Here’s why every company changed their privacy policy this month

On Friday, the European Union’s General Data Protection Regulation came into force.

The GDPR allows European residents to control much of the information that a company can collect and retain about them. The most operative effect here will be in limiting how much information social media giants like Facebook and Google can store about individuals without first attaining their consent to store that information. Individuals can also revoke a company’s authority to retain their information.

And if companies fall afoul of the regulation, they can be fined up to $23.3 million or 4 percent of global annual turnover. For the social media giants, that means the prospect of fines reaching into the tens of billions of dollars.

But the major question here is how the European courts will now respond to lawsuits such as that introduced by Max Schrems on Friday. Schrems is suing social media companies for threatening to deactivate user accounts if they do not accept new post-GDPR data retention agreements.

The issue for the courts is whether private businesses still have a legal responsibility to provide their services if a user refuses to accede to their data retention requests.
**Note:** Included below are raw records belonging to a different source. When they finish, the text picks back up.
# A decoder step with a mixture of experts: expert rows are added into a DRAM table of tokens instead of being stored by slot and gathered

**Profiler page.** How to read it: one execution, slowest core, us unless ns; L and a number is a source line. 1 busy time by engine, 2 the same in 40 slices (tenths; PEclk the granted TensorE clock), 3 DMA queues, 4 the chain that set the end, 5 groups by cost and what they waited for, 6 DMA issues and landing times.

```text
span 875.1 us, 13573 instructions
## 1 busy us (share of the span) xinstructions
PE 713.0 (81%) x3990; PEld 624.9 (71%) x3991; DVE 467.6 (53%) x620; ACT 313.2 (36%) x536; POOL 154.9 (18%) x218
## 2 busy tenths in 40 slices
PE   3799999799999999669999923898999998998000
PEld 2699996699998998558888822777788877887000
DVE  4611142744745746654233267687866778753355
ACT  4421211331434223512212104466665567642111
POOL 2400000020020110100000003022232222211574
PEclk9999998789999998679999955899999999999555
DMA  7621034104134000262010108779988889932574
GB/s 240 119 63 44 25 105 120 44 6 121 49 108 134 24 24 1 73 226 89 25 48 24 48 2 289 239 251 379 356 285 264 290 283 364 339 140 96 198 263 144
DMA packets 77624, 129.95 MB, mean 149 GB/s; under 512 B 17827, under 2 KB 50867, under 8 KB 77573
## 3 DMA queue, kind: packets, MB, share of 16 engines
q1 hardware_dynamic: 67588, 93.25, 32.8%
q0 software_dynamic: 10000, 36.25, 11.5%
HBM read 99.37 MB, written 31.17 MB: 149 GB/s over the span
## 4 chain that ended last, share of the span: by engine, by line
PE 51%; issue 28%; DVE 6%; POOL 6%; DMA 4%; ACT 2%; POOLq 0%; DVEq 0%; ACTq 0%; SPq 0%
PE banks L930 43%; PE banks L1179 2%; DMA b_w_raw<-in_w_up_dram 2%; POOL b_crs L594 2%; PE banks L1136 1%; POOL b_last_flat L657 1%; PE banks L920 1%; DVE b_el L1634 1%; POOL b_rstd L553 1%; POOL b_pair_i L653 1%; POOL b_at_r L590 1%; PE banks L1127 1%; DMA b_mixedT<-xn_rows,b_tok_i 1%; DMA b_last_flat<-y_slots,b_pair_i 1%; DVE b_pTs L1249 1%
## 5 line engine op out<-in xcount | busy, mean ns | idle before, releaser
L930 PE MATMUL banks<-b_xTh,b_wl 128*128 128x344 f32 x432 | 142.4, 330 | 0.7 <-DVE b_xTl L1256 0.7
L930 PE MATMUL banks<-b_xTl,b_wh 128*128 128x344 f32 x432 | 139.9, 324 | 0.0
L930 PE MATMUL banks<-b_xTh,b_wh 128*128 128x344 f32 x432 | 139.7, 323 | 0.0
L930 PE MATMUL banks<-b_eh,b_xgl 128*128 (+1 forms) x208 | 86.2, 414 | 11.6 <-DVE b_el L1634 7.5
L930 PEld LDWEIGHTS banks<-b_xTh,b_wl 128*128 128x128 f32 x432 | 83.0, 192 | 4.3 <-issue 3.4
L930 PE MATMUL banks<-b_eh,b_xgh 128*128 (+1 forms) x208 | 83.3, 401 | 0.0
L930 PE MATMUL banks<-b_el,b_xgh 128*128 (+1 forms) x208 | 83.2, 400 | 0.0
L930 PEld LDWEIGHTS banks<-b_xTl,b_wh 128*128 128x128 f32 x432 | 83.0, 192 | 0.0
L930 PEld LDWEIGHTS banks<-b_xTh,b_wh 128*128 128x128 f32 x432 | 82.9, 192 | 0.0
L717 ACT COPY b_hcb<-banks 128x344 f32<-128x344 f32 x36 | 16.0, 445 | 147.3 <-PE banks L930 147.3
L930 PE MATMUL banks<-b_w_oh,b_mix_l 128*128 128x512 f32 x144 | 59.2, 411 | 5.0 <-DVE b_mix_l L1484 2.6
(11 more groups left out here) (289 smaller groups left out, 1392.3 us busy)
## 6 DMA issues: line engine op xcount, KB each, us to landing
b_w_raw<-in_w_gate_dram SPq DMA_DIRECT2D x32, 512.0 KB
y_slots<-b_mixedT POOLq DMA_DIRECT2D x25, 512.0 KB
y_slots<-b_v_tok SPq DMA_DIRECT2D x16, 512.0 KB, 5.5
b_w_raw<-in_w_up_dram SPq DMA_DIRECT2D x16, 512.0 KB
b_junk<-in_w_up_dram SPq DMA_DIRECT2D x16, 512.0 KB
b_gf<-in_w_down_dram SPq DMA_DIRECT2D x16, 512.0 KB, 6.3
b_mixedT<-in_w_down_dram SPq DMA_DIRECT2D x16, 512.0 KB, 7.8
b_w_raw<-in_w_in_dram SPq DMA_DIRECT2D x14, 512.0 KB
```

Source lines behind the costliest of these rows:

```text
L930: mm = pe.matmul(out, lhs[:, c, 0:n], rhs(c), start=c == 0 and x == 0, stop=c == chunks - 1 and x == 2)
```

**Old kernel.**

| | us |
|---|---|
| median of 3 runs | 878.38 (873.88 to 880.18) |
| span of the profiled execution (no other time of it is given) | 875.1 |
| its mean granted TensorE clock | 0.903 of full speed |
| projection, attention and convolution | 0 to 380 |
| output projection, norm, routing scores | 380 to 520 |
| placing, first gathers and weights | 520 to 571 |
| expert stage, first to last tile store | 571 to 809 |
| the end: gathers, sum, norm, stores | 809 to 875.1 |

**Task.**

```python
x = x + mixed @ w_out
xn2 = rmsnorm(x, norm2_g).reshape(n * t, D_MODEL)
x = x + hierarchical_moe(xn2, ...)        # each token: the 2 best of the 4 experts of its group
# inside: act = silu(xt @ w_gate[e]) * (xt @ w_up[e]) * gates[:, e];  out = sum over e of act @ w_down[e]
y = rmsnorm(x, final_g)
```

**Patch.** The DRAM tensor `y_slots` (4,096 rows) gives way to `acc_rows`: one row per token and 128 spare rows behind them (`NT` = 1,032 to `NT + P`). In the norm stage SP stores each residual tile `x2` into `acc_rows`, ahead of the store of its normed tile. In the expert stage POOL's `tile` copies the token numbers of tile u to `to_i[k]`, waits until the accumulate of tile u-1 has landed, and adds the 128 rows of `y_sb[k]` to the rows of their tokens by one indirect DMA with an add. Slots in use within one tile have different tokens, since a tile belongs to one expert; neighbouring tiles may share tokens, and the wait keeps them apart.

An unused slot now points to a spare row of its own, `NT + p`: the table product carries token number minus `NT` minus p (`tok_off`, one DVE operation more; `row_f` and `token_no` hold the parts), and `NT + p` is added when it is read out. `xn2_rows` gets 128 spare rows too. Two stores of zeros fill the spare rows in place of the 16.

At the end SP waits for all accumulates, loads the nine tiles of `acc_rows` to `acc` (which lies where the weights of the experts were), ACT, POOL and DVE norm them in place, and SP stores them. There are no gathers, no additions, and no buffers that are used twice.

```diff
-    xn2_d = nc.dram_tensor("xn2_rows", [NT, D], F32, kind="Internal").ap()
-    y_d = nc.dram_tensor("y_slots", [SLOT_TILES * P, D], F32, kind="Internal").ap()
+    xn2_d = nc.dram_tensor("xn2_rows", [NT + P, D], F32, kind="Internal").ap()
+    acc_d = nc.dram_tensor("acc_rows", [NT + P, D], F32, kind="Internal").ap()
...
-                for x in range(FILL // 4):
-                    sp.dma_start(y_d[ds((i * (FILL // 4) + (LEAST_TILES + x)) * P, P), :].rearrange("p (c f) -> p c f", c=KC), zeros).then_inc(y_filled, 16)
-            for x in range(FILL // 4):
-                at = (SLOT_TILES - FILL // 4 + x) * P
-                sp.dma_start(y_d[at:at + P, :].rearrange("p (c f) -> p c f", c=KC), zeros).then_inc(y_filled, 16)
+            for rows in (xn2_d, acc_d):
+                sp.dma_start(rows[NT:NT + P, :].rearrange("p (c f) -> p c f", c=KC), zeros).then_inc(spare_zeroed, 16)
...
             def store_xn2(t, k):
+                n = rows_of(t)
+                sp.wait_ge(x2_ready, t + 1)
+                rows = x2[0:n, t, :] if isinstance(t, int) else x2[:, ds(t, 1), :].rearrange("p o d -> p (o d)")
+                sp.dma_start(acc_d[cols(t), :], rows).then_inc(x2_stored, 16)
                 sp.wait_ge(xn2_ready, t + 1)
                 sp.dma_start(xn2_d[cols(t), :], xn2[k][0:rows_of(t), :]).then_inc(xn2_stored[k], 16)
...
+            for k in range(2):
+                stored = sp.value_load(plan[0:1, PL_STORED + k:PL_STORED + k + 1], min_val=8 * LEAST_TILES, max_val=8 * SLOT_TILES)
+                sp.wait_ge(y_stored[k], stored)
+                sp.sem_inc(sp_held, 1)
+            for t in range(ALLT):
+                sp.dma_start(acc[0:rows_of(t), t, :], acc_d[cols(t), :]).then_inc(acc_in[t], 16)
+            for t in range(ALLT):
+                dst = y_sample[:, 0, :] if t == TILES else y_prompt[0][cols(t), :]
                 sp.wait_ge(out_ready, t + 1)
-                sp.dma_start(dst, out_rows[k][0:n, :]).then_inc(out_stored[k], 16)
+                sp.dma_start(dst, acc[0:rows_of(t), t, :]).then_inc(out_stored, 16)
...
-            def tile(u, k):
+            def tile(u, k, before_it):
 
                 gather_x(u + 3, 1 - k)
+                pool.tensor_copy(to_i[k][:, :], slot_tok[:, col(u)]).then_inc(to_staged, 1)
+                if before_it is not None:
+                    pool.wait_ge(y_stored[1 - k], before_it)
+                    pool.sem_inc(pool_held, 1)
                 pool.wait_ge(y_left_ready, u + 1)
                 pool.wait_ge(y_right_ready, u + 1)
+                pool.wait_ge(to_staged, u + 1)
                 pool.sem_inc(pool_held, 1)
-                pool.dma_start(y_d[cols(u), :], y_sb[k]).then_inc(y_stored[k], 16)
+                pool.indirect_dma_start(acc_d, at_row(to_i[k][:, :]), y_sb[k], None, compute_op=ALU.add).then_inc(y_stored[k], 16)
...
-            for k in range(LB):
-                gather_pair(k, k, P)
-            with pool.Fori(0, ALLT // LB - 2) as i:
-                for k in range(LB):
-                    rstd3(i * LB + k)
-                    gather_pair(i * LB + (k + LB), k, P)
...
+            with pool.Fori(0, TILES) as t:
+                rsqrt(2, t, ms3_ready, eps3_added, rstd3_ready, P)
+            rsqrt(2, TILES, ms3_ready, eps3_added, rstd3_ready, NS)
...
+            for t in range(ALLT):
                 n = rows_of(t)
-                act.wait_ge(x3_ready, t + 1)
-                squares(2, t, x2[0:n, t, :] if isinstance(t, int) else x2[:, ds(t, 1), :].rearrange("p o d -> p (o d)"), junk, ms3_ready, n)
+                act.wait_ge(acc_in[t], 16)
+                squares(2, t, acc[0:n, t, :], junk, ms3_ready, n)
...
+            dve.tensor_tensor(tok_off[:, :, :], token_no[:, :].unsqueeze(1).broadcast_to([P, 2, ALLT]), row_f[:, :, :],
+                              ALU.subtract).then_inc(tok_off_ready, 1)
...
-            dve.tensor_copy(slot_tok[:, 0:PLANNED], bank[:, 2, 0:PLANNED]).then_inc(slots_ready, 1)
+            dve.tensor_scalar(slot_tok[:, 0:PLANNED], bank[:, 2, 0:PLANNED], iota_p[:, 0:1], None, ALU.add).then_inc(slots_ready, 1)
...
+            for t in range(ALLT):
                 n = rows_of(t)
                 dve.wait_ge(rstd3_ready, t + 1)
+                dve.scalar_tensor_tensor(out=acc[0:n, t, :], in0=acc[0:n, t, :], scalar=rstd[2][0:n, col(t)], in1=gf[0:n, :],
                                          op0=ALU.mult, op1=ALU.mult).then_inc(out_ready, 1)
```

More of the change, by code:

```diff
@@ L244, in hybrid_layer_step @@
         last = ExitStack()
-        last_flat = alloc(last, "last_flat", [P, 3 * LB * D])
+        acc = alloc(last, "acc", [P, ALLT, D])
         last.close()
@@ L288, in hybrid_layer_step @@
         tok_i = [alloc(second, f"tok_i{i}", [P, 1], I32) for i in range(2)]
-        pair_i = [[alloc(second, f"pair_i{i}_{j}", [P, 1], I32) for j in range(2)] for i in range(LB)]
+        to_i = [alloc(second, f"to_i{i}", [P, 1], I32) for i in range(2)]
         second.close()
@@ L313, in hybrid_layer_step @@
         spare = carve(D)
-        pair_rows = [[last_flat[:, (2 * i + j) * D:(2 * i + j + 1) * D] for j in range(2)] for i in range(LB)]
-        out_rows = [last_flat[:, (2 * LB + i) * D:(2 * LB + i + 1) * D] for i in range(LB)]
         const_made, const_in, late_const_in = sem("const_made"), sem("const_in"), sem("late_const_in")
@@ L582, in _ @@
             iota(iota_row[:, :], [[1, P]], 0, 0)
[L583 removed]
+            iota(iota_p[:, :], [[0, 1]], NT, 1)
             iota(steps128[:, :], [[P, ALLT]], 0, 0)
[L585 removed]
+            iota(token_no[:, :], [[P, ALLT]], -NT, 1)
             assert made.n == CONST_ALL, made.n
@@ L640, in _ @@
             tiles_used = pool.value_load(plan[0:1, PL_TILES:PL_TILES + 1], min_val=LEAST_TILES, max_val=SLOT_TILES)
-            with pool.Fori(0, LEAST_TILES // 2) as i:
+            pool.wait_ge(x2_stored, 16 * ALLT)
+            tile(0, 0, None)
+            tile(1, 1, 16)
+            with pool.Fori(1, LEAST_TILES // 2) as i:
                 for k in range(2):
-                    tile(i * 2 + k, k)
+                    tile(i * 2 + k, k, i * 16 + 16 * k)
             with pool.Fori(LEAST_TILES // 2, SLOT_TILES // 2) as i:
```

And if the courts do rule in the users favor, which is very possible, major social media companies may decide that their business model is no longer sustainable in Europe. At the same time we’re seeing U.S. media companies such as the Los Angeles Times denying access to their platforms for European residents. They are doing so because they don’t want the prospect of fines and they don’t see European readers as central to their business model.

This raises the interesting question of a regulatory segregation of the Internet and ensuing questions of free speech and access to information.

Ultimately, though, the GDPR won’t affect American citizens beyond residents in Europe and those who head up companies doing business in Europe. But it does seem likely that U.S. politicians will soon attempt to replicate the GDPR in some fashion.